Global logistics need a stable financial system to function

Supply chain flexibility in manufacturing or service industries is crucial for economic stability. Supply chain flexibility is a business issue affecting an organization’s purchases or logistics network in terms of environmental, risk, and waste costs.

Sustainability in the supply chain is increasingly seen among high-level executives as essential to delivering long-term profitability and has replaced monetary cost, value and speed as the dominant topic for discussion among purchasing and supply professionals.

Whereas in decades past factories manufactured finished goods on-site from basic materials like steel, rubber, and plastics, today sub-assembled parts are delivered complete, on time, error-free as part of the global ‘Just-in-Time’ logistical input process. Robotic plants are now merely assembly areas, having evolved from the 20th-century production-line system invented by Henry Ford.
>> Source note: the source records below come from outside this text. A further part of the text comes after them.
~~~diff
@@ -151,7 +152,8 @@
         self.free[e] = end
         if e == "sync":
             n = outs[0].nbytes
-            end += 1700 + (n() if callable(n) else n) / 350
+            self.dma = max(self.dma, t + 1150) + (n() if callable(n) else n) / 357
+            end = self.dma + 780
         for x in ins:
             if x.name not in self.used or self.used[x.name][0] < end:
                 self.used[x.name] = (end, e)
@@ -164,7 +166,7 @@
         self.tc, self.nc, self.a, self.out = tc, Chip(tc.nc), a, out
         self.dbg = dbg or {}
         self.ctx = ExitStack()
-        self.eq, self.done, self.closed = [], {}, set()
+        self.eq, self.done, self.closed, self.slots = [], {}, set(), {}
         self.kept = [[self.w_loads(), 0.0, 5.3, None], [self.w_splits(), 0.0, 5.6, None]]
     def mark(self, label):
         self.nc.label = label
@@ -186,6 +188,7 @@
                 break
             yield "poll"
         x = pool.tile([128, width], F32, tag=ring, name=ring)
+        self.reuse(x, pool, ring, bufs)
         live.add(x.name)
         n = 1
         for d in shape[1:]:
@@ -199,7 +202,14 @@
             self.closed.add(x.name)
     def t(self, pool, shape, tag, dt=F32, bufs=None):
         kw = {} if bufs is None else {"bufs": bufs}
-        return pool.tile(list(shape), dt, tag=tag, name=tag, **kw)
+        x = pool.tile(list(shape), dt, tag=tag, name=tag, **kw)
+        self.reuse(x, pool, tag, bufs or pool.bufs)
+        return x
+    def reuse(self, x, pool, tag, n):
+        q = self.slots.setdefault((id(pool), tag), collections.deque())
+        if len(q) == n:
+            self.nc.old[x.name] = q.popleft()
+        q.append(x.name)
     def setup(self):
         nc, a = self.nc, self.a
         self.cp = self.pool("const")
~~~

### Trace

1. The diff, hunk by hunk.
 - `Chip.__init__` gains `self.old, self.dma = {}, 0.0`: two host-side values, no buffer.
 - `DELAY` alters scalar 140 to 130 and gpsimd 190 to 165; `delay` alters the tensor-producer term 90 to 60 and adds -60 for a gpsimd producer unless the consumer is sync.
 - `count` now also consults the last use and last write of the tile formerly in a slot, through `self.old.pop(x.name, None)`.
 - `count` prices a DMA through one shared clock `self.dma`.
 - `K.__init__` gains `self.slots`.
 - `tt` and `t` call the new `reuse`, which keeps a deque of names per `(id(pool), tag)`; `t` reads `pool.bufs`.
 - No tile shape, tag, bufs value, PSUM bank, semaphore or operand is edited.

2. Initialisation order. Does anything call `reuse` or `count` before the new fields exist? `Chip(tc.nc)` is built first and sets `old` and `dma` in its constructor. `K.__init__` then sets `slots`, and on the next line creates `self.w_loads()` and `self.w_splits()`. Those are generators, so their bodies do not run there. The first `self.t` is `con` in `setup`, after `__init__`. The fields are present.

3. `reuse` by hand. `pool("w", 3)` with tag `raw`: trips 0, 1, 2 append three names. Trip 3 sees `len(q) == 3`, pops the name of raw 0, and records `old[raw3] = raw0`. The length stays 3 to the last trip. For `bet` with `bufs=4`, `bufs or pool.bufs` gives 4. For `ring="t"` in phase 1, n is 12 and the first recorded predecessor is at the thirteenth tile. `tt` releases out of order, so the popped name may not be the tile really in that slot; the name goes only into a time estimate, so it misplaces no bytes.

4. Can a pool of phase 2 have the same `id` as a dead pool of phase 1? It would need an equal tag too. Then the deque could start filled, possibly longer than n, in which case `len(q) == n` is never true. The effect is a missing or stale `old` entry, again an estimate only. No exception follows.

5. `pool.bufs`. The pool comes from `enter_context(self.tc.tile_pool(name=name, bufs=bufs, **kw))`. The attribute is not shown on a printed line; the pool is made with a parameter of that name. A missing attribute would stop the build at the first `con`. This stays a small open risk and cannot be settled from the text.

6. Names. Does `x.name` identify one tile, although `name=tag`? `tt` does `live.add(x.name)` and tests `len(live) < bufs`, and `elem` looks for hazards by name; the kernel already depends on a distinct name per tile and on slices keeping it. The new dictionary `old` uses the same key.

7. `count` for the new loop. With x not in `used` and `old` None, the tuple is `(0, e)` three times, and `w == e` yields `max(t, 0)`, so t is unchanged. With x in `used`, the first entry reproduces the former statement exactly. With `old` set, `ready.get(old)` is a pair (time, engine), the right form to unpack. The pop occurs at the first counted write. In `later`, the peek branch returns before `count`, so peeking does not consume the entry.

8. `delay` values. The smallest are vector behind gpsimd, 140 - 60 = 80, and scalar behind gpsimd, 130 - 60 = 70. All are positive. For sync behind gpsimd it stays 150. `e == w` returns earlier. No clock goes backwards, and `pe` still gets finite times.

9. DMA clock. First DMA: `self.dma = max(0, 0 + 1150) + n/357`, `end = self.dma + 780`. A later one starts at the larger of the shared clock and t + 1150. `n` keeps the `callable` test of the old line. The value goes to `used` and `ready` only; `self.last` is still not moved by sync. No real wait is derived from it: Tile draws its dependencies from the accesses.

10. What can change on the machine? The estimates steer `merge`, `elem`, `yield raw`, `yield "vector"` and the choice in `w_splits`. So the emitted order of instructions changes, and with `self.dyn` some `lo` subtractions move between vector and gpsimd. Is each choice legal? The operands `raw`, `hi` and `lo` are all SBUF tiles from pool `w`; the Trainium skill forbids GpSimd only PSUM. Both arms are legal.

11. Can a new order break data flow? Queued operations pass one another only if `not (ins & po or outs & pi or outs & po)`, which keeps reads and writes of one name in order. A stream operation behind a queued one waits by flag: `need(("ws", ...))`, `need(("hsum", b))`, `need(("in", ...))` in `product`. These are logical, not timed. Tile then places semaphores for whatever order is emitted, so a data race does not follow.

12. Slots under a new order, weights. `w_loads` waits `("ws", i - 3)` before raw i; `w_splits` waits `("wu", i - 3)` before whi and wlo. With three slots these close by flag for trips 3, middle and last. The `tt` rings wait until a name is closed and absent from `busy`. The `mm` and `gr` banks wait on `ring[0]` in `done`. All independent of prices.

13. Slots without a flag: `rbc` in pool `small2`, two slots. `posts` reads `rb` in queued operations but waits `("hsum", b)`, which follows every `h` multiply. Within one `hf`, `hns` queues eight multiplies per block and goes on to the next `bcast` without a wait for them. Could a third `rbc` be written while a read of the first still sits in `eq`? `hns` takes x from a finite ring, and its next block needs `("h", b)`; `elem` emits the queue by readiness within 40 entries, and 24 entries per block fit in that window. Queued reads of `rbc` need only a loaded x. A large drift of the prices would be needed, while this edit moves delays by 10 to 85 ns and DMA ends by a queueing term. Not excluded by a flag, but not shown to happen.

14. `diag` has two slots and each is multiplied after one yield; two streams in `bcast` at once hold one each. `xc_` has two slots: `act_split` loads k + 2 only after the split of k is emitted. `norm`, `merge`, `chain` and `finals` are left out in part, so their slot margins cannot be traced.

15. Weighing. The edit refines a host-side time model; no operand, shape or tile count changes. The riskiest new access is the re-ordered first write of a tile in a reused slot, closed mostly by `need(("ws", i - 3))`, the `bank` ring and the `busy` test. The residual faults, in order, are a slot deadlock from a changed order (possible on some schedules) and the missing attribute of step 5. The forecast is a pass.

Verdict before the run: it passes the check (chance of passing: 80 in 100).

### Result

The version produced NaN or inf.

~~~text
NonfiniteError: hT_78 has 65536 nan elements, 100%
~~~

Global markets change and alter every single day. Some changes are significant enough to trigger multinational companies to quickly shift resources and supply chains from one country to another. The resulting income shock leads to demand weakness in some countries, but, when stimulus is applied, to offset the income loss, it merely delays the necessary macroeconomic adjustment.

Central banks are responsible for market ‘bubbles’

Most central banks in developed economies made policy mistakes during the past three decades of rapid globalization. This has led to one financial ‘bubble’ after another to support demand. Income, on the other hand, has never recovered, and this eventually became part of the global financial crisis.

In reacting to this, the same central banks are powerless to influence incomes. Their policies are leading to bubbles again, especially in bonds (long-term loans like mortgages) and stock markets. These bubbles have to burst soon, creating a collapse much worse than that of 2008, because these bubbles are bigger and more dispersed worldwide.

Any economy that suffers an income shock should deal with the consequent unemployment by stimulating the supply side, which minimizes income loss by quickly redeploying resources to more competitive industries.

Easy monetary policy (remember: money printing again) and financial bubbles prevent the necessary adjustment and accumulate significant bad debts. The good intention of monetary stimulus has a major side-effect: it boosts inflation in non-tradable goods and assets like housing, education and healthcare.

When the money supply increases, it creates inflation in markets where there are supply constraints under general economic theory, where prices increase when supply levels fall. This reduces a country’s competitiveness and accelerates the loss of income in tradable activities. This is now happening in the UK, Europe and USA.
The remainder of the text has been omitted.